Consciente da possibilidade de extradição, Zambelli, que também possui cidadania italiana, trabalha para prometer que, caso retorne ao Brasil, haja saudação inteiro às garantias legais. O dossiê, dividido em dez capítulos, apresenta argumentos técnicos, sem ataques, mas denuncia irregularidades claras e perigosas no processo — o que põe em xeque a isenção do STF, já criticado por sua atuação política seletiva.
A resguardo da deputada compara seu caso ao de Henrique Pizzolato, ex-diretor do Banco do Brasil sentenciado no Mensalão petista. À estação, a Justiça italiana rejeitou sua extradição inicialmente por considerar degradantes as condições das prisões brasileiras. Agora, os advogados de Zambelli apelam para o mesmo princípio: impedir que uma parlamentar eleita seja submetida a um sistema carcerário que viola francamente os direitos humanos.
O jurisconsulto Fábio Pagnozzi, técnico em Recta e Moral, reforça a tese com base em tratados internacionais, porquê o Pacto de San José da Costa Rica, a Convenção Europeia de Direitos Humanos e o tratado Brasil-Itália. Ele sustenta que o STF ignorou garantias constitucionais básicas e que o processo contra Zambelli está contaminado por vícios jurídicos e perseguição ideológica — o que fere o devido processo lícito e compromete a imparcialidade.
Pagnozzi é direto: “a crise humanitária nas prisões brasileiras é amplamente documentada, sendo intolerável que uma cidadã italiana e parlamentar eleita seja entregue a um sistema que a coloca sob risco real de doesto”. A resguardo não pede favorecimento, mas saudação aos direitos mínimos garantidos em qualquer democracia — alguma coisa que parece ausente na conduta atual do STF.
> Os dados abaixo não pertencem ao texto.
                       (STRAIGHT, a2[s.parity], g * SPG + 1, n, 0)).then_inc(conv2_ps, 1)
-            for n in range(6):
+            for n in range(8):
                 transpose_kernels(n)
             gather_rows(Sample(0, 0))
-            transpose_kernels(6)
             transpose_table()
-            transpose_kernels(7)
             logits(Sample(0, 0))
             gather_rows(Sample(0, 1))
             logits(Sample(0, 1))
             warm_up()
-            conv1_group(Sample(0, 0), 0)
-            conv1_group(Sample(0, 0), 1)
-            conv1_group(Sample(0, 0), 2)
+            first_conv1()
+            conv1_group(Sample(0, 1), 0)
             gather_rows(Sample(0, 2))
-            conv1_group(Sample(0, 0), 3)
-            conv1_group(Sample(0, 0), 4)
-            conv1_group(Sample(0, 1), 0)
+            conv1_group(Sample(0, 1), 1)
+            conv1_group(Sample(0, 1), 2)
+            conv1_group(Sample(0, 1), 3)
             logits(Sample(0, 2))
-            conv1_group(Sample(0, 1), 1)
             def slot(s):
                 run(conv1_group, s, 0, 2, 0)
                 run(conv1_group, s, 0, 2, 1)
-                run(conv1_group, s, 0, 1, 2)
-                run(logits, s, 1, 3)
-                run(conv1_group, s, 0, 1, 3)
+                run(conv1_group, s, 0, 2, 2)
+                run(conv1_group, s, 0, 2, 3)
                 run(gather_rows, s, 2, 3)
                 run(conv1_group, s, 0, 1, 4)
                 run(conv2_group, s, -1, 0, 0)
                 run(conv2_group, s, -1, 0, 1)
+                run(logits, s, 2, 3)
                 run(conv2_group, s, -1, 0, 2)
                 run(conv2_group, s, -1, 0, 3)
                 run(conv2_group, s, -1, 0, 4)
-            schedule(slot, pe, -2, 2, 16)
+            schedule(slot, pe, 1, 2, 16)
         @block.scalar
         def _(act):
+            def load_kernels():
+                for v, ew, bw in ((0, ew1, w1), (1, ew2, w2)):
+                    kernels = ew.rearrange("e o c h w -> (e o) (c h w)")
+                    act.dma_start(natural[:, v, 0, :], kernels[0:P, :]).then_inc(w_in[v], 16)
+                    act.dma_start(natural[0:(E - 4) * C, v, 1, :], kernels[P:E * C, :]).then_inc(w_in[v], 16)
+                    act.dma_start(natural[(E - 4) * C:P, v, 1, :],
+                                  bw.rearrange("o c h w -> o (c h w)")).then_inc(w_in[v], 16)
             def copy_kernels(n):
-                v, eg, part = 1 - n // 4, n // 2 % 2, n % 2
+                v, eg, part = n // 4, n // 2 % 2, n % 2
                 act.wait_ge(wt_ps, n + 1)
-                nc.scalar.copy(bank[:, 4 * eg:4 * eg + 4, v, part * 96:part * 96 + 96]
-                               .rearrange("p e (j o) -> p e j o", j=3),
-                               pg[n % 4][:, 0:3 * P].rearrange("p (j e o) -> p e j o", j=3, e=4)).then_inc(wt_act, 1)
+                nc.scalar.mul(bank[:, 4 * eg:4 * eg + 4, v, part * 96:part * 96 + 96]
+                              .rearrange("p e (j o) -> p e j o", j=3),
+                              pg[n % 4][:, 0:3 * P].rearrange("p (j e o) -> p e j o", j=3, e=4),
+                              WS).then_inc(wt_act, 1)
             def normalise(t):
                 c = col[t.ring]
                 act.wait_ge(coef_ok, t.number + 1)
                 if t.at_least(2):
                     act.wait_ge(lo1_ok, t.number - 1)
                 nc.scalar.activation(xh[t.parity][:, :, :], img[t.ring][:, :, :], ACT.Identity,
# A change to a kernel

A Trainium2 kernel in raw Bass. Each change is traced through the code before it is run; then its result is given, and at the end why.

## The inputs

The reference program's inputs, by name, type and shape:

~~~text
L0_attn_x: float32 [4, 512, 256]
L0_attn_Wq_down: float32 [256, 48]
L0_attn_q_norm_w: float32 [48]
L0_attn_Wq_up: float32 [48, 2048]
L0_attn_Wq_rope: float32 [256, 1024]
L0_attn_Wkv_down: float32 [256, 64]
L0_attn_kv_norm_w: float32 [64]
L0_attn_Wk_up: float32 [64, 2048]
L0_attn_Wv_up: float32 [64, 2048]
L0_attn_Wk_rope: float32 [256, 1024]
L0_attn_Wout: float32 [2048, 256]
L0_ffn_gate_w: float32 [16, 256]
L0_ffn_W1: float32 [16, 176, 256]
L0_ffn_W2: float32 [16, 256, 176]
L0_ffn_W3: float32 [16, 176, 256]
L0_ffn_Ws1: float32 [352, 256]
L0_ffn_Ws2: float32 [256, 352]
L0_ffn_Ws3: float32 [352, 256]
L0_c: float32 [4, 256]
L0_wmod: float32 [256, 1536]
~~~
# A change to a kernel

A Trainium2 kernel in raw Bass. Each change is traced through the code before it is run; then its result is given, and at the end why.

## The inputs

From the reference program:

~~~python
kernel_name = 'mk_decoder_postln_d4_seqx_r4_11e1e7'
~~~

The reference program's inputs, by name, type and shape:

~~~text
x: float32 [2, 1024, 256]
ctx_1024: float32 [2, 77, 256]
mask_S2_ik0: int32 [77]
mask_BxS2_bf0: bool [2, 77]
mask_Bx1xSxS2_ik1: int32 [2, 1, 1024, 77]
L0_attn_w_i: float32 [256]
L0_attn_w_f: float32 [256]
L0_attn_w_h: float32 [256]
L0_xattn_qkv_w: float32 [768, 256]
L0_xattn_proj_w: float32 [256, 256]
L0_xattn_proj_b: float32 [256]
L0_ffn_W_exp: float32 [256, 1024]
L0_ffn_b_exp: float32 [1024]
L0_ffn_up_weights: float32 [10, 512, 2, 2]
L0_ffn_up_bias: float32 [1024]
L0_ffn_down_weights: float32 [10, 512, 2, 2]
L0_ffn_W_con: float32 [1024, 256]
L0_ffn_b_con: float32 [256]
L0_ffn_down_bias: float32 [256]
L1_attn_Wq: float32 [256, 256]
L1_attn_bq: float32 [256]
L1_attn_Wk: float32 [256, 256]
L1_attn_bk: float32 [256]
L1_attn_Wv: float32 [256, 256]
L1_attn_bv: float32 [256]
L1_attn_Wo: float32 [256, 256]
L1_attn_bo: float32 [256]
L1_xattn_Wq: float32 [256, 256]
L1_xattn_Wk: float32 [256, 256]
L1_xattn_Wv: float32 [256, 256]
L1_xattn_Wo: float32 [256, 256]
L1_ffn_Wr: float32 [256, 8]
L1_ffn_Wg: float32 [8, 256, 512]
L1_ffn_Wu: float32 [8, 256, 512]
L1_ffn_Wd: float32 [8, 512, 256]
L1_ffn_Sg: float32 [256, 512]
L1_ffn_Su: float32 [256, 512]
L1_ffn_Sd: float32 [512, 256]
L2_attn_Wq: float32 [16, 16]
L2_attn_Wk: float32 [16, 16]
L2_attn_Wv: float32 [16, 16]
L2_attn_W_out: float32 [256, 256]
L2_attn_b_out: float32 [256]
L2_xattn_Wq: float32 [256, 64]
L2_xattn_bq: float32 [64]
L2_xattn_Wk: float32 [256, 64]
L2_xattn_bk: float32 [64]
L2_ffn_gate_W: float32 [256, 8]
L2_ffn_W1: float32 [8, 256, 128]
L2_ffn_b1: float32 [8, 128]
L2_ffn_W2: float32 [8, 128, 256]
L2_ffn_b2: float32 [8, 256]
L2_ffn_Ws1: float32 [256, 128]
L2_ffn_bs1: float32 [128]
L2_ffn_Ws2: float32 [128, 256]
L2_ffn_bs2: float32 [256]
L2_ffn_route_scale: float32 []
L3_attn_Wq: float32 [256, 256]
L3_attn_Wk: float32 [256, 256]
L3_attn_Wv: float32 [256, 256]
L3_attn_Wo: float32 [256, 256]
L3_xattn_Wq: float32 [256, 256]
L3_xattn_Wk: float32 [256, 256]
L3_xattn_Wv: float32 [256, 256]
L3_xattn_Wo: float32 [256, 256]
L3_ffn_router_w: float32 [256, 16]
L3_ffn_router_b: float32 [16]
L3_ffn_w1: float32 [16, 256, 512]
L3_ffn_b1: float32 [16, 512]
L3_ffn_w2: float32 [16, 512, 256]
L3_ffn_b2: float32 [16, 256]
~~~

Caso a extradição se concretize, a expectativa é de que entidades internacionais monitorem a pena ou até autorizem o cumprimento em solo italiano. O cenário escancara não exclusivamente a fragilidade do sistema judicial brasílio sob o comando de Moraes, mas também a crescente suspicácia internacional sobre o rumo da democracia no país.